One of the paper’s intriguing findings is that the difficulty of the task scales with dispersion, but can be mitigated by training regimes that emphasize multi-turn reasoning and real-world dialogue patterns. This hints at a broader takeaway: if we want AI that can coordinate tools in a real social setting—meeting planning among friends, triaging customer support, or orchestrating a team’s calendar during a sprint—we may need to embrace and simulate messy, distributed communication as a fundamental part of learning, not an afterthought or an add-on.

In terms of benchmarks, DICE-BENCH fills a crucial niche. It explicitly tests multi-round and multi-party dynamics, something many existing datasets only hint at. Its metric, DICE-SCORE, provides a quantitative lens on how hard a given dialogue is for an AI to navigate, independent of sheer token counts. Taken together, the dataset and the score create a feedback loop: as models improve, researchers can design more challenging, more realistic dialogues that push the state of the art toward tools that collaborate with humans in authentic, context-rich ways.

What’s surprising and what’s next

Several surprises surface in the study. For one, the distribution of information across voices and turns is a potent predictor of success, sometimes more telling than total input length. For another, even models with enormous context windows can falter when the essential cues are not co-located in a single turn. That reframes what we should value in model design: not just longer memories, but smarter memory architectures that track dependencies across participants and rounds.

Beyond model architecture, the paper nudges us to rethink how we construct tool ecosystems. If a tool graph underpins multi-round logic, then future AI systems could benefit from explicit, human-readable representations of tool dependencies. This could enable better debugging, explainability, and even human oversight when the AI sequences complex steps across several tools. The authors’ approach—synthetic dialogues guided by a tool graph, enriched by personas, and validated by humans—also suggests a practical blueprint: test AI in scenarios that resemble the messy human world, not sanitized lab tasks.

There are limits, as the authors acknowledge.
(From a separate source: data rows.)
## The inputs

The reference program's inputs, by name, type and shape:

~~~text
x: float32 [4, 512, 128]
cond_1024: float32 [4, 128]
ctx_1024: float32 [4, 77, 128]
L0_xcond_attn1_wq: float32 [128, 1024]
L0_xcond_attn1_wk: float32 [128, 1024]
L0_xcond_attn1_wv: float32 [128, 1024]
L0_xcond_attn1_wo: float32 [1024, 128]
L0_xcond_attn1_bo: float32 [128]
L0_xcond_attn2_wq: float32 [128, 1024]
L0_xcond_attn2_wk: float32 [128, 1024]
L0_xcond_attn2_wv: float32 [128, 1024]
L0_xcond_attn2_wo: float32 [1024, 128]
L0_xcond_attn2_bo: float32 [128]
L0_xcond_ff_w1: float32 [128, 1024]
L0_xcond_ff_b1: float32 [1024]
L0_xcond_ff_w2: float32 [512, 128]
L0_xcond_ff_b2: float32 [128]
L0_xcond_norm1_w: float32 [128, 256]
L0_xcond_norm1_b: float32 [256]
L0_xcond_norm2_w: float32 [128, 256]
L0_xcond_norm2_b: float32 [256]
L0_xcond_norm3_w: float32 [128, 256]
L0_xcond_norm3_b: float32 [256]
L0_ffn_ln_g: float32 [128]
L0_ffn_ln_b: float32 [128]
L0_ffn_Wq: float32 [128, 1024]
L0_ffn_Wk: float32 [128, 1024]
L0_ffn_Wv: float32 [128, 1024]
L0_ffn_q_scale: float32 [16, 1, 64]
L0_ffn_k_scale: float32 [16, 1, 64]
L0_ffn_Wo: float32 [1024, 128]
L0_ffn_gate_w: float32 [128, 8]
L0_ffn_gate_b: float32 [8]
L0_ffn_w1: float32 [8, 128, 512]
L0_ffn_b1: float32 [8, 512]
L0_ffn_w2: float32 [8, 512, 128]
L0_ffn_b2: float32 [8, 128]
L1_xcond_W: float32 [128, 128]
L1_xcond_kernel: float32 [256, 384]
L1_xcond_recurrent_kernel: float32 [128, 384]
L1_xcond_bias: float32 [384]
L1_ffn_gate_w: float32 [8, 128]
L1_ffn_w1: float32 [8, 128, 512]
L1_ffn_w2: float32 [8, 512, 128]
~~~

Long conversations still strain the available token budgets, and some tool-specific models struggle with JSON-format outputs or dynamic turn-taking when the orchestrator’s behavior isn’t perfectly predictable. Still, they’ve opened a path forward: broaden domain coverage, refine evaluation strategies beyond strict formatting, and experiment with orchestrator protocols that better mimic human conversation. The work is already public, with code and data available for researchers who want to push this frontier even further.

In a sense, DICE-BENCH frames a new challenge for AI designers: build systems that aren’t just clever at one-shot prompts or isolated API calls, but that can weave together ideas, voices, and dependencies into coherent, reliable actions after many turns. The researchers at Seoul National University, along with their collaborators, have given the field a map for that journey and a compass to gauge progress as we chart uncharted conversational territory.
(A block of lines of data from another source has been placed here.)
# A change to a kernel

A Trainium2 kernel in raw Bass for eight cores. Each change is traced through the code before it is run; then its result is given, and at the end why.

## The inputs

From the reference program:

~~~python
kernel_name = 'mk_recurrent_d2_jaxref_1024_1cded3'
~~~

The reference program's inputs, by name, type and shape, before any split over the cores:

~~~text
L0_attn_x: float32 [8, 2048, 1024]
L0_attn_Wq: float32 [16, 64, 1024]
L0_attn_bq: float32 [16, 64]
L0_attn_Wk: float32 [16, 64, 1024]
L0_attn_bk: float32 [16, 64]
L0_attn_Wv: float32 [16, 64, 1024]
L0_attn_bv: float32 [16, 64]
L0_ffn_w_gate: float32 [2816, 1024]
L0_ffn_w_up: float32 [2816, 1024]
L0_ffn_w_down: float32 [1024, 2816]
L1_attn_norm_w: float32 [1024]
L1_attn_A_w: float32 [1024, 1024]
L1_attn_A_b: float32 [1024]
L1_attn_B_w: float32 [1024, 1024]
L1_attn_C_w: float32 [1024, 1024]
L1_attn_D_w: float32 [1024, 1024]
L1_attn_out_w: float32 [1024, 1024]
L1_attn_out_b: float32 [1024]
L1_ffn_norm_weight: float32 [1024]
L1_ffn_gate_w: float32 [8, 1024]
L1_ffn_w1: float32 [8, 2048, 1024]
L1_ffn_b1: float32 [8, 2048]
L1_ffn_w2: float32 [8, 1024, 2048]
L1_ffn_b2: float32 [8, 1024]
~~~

The big takeaway is that realism in AI tool use isn’t a one-turn problem; it’s a choreography problem. If your assistant can learn to listen across a group, track what each speaker implies, and plan a sequence of interdependent tool calls, it will feel less like a calculator and more like a capable teammate. DICE-BENCH shows us where the choreography fails today and, more importantly, where it can begin to succeed tomorrow.